Thursday, April 13, 2017

The beginning of the work of the people


Another little extract from my collection of reflections on the Antiphons in the Breviary.

Antiphon on Magnificat
As they were eating † Jesus took bread, and blessed it, and brake it, and gave it to His disciples.

Reflection
From this moment on, the Body of Christ is broken for us, and there is no stopping the sequence of events that must follow. The sacrifice is truly made here at this table, and what follows is inextricably bound up with it. Every action now becomes a work of the people, a liturgy, as we respond to the Mystery that Our Lord has begun, and as we receive Him at His own hands.

Here begins the bending of the fabric of reality itself as we are commanded to make this memory more than an exercise of the mind but also an exercise of Creation. Only God can do this, for He alone can command what He has made with such complete dexterity and intent.

Here, the strange and unique interaction of paradoxes confounds earthly thought: the Invulnerable God and Vulnerable Man; the Eternal God and Mortal Man; the Transcendent God and Immanent Man. The more we ponder the tension between how these natures can be wrapped up within Jesus, the more the mind stares into a bewildering chasm of the Godhead and yet how completely the soul is enveloped in Love! Bread becomes Body; Wine becomes Blood; and Humanity can partake of the same Divinity which itself partakes of Humanity.

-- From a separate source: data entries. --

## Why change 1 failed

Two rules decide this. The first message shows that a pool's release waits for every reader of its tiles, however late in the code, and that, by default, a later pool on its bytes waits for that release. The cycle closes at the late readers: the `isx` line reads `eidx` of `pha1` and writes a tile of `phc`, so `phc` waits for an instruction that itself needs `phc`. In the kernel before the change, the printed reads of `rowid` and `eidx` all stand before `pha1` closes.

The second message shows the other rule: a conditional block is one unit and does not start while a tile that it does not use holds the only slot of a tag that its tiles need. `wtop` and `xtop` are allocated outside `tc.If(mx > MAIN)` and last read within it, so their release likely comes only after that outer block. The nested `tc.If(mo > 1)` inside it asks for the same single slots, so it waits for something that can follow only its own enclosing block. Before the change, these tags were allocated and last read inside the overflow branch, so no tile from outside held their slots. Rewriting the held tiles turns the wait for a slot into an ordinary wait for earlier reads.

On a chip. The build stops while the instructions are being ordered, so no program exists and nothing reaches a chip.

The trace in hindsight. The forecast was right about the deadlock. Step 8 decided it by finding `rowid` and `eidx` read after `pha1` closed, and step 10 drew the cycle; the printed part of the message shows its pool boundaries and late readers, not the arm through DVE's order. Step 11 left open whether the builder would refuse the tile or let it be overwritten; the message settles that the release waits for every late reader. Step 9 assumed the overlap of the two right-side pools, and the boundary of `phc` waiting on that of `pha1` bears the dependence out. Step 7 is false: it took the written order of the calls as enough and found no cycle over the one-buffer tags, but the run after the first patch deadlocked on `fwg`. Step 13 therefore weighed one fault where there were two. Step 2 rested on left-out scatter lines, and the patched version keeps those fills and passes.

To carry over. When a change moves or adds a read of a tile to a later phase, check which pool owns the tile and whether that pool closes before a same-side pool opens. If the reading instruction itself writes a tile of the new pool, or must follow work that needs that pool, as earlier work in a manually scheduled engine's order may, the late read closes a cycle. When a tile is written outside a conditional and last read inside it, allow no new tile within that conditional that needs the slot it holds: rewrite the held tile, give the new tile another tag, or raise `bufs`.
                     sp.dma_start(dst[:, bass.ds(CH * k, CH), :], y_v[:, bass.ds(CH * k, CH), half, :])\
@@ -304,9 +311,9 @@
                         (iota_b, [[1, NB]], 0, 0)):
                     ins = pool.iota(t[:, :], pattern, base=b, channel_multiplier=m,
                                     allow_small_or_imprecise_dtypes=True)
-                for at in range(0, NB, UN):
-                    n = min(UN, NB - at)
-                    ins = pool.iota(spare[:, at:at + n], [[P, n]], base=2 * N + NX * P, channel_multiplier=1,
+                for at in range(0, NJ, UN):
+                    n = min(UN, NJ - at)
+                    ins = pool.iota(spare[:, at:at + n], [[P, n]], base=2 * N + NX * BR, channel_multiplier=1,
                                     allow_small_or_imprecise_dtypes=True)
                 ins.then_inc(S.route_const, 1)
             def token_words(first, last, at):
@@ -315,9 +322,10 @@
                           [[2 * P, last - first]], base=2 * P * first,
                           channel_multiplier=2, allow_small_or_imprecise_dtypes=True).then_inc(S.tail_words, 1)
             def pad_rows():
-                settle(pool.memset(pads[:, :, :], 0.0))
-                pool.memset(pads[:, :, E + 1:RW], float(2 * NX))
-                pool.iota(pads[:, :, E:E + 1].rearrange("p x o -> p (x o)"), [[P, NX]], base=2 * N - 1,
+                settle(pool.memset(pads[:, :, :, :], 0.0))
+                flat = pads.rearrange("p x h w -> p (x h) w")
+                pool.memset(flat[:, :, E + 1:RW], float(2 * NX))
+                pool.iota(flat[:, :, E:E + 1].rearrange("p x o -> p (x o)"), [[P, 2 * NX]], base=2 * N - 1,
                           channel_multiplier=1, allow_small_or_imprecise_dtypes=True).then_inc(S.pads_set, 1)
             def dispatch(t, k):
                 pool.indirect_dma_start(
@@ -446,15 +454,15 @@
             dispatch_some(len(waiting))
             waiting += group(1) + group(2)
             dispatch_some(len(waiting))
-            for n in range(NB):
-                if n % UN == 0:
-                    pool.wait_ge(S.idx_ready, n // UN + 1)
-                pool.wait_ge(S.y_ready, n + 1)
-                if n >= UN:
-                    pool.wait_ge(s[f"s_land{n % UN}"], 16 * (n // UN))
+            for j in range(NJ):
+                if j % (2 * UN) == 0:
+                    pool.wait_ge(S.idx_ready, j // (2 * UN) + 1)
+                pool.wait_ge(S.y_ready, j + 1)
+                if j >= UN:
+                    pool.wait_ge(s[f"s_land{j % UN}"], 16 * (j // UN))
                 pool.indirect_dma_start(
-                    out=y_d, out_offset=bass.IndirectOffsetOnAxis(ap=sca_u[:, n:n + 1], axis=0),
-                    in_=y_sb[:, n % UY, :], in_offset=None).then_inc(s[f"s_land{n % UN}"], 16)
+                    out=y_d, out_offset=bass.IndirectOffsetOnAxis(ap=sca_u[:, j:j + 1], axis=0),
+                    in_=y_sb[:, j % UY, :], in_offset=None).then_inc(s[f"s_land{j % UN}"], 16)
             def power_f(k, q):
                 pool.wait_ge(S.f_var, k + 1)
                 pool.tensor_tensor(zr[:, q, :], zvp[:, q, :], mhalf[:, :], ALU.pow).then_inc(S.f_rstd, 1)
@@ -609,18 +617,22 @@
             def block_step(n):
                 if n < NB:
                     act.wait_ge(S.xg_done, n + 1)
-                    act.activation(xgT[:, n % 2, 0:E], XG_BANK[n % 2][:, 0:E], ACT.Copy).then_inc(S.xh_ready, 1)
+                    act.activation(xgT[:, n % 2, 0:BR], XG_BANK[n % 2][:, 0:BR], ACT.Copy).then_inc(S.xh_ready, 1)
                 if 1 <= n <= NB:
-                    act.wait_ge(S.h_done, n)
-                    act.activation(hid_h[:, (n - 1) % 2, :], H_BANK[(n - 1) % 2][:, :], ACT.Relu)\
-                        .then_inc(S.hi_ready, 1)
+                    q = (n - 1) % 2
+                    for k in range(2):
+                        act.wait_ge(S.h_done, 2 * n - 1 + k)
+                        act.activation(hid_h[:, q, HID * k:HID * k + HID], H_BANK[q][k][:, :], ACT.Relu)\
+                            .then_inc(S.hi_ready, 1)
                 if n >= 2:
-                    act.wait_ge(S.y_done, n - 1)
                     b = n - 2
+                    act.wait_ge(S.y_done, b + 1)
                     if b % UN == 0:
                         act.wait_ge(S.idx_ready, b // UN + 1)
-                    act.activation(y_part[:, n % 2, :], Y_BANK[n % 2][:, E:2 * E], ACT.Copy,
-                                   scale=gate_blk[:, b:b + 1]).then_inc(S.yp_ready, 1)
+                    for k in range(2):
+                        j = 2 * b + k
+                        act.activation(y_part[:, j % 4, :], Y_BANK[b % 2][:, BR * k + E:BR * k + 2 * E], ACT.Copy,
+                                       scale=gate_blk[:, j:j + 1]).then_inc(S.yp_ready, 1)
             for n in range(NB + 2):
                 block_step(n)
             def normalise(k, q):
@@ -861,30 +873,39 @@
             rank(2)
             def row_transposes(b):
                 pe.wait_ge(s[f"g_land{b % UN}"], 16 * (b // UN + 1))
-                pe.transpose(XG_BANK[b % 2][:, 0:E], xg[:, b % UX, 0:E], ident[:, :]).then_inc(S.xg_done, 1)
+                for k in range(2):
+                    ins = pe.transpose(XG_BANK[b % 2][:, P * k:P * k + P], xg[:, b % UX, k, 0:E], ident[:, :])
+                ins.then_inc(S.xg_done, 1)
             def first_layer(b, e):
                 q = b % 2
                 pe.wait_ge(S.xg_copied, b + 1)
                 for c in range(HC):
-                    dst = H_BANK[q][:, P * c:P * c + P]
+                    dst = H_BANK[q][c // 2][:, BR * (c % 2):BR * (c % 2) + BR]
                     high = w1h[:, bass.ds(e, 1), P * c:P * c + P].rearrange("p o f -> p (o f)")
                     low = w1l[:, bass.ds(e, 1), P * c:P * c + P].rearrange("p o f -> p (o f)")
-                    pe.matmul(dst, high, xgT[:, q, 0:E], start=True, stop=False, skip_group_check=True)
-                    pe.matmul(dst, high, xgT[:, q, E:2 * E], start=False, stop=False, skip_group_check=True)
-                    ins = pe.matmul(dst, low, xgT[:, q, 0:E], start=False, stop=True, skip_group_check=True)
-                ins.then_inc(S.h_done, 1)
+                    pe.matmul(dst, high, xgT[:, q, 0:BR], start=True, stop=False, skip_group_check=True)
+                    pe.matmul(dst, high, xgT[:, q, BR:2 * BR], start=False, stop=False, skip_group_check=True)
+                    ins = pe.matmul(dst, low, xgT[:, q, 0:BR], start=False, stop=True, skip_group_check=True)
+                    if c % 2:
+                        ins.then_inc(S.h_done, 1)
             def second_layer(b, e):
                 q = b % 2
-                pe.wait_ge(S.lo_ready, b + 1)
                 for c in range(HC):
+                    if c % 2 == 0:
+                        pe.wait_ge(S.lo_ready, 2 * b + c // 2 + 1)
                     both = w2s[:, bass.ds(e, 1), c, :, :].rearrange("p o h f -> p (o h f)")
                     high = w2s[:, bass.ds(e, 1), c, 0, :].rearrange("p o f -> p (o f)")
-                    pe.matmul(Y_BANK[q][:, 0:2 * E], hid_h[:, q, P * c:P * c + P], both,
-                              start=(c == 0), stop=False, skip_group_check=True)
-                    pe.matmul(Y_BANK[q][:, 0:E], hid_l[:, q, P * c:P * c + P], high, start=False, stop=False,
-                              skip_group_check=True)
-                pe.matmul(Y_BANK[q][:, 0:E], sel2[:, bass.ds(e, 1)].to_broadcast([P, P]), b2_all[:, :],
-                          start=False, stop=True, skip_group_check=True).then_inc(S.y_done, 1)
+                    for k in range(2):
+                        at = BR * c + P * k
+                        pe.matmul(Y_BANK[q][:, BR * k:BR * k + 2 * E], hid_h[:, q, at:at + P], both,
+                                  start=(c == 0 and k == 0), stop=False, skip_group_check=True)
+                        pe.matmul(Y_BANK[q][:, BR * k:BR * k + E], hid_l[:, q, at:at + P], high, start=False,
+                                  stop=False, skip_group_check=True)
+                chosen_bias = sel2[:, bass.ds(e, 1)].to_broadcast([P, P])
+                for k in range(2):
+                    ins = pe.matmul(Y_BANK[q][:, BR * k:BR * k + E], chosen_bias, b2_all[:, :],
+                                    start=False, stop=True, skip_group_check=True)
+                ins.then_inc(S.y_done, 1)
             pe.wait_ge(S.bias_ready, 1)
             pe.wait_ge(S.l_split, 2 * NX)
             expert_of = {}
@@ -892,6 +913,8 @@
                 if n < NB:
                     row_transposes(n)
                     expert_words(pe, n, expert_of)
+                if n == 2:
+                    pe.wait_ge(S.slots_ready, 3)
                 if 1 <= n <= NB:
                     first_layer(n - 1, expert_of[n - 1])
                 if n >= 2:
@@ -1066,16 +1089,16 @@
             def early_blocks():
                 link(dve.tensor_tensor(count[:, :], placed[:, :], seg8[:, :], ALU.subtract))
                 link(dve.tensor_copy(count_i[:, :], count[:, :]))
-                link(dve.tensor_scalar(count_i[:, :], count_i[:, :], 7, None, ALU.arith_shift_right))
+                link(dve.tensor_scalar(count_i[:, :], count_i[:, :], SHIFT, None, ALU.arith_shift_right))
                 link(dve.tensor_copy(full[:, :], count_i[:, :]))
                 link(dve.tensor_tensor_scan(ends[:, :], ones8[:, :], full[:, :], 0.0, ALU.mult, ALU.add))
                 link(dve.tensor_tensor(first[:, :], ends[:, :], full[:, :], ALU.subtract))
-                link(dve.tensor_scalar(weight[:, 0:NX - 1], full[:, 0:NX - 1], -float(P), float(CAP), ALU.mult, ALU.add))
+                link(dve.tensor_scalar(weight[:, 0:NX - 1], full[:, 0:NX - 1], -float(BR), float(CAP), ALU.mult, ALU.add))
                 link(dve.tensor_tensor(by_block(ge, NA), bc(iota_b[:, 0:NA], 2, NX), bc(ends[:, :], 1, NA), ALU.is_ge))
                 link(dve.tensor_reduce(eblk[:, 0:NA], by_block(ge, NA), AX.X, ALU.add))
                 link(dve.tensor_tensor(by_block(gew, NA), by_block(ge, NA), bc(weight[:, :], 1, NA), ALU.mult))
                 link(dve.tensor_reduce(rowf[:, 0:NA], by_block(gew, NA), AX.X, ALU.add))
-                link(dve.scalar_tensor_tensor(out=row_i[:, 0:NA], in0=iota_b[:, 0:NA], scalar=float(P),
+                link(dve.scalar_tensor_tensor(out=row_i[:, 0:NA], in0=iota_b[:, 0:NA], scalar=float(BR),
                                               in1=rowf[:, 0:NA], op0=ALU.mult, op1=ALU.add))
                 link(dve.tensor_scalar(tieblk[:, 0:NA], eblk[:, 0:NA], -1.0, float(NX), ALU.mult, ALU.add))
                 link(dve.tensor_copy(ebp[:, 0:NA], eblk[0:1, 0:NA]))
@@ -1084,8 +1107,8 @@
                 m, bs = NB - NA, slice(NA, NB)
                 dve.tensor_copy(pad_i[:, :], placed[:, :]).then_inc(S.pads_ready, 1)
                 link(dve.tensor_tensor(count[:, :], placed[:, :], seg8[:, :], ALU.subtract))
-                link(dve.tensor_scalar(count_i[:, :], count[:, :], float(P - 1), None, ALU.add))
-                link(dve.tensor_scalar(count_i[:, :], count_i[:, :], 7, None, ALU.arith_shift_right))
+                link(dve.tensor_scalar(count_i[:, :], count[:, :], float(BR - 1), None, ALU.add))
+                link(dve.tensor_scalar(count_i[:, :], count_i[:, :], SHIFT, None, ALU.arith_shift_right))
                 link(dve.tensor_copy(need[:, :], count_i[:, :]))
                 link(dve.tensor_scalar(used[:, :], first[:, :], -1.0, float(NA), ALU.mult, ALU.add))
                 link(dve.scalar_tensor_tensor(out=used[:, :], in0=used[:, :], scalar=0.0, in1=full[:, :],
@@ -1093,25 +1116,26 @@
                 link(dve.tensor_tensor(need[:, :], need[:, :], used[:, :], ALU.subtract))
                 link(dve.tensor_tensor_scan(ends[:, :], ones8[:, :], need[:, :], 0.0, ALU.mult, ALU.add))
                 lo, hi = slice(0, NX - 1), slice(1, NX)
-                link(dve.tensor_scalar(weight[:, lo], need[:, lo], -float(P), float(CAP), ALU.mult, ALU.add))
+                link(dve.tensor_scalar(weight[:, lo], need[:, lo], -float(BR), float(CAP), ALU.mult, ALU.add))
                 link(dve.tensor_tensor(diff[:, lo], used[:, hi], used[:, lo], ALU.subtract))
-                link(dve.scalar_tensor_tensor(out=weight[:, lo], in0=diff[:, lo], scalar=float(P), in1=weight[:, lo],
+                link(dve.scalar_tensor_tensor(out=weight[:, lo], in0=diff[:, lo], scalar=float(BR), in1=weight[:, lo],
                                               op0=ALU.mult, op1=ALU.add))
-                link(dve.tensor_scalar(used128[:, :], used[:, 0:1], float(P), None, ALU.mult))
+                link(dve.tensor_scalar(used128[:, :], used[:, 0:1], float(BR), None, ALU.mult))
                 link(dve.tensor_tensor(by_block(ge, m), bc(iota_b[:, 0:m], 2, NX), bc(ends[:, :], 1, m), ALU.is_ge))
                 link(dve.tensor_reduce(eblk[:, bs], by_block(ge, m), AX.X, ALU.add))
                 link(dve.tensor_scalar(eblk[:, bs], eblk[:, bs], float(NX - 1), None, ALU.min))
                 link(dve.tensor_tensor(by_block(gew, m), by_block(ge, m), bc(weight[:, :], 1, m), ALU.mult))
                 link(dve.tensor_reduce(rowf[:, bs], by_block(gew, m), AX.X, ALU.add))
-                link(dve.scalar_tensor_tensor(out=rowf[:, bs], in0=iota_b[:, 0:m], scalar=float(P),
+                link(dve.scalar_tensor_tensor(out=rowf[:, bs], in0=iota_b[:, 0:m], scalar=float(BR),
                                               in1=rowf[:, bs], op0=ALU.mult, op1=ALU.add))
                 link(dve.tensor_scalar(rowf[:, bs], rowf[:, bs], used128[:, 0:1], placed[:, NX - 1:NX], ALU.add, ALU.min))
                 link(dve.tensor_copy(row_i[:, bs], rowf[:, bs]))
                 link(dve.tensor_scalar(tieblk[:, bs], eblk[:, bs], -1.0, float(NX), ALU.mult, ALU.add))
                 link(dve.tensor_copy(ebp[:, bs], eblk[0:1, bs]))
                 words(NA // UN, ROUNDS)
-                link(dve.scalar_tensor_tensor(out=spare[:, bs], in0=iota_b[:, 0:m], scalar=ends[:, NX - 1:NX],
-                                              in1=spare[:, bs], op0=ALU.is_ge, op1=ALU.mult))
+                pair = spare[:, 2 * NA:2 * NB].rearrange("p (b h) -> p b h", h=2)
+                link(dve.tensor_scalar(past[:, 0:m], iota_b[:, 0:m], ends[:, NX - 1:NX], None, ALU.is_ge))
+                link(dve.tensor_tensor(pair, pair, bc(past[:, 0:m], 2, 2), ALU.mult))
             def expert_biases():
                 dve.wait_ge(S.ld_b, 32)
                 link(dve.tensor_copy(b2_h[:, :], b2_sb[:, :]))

Our Salvation starts here, though “starts” is the wrong word for it, for it has started, starts and will start beyond our Time and Space. Nonetheless, if we fix our attention on the Mysterious Miracle being wrought here, this is where we will encounter our Salvation. Let us not forget the cost, though.

Collect
(As at the previous Vespers) Almighty God, we beseech Thee graciously to behold this Thy family, for which our Lord Jesus Christ was contented to be betrayed, and given up into the hands of wicked men, and to suffer death upon the cross: [Silently] Who with Thee… liveth.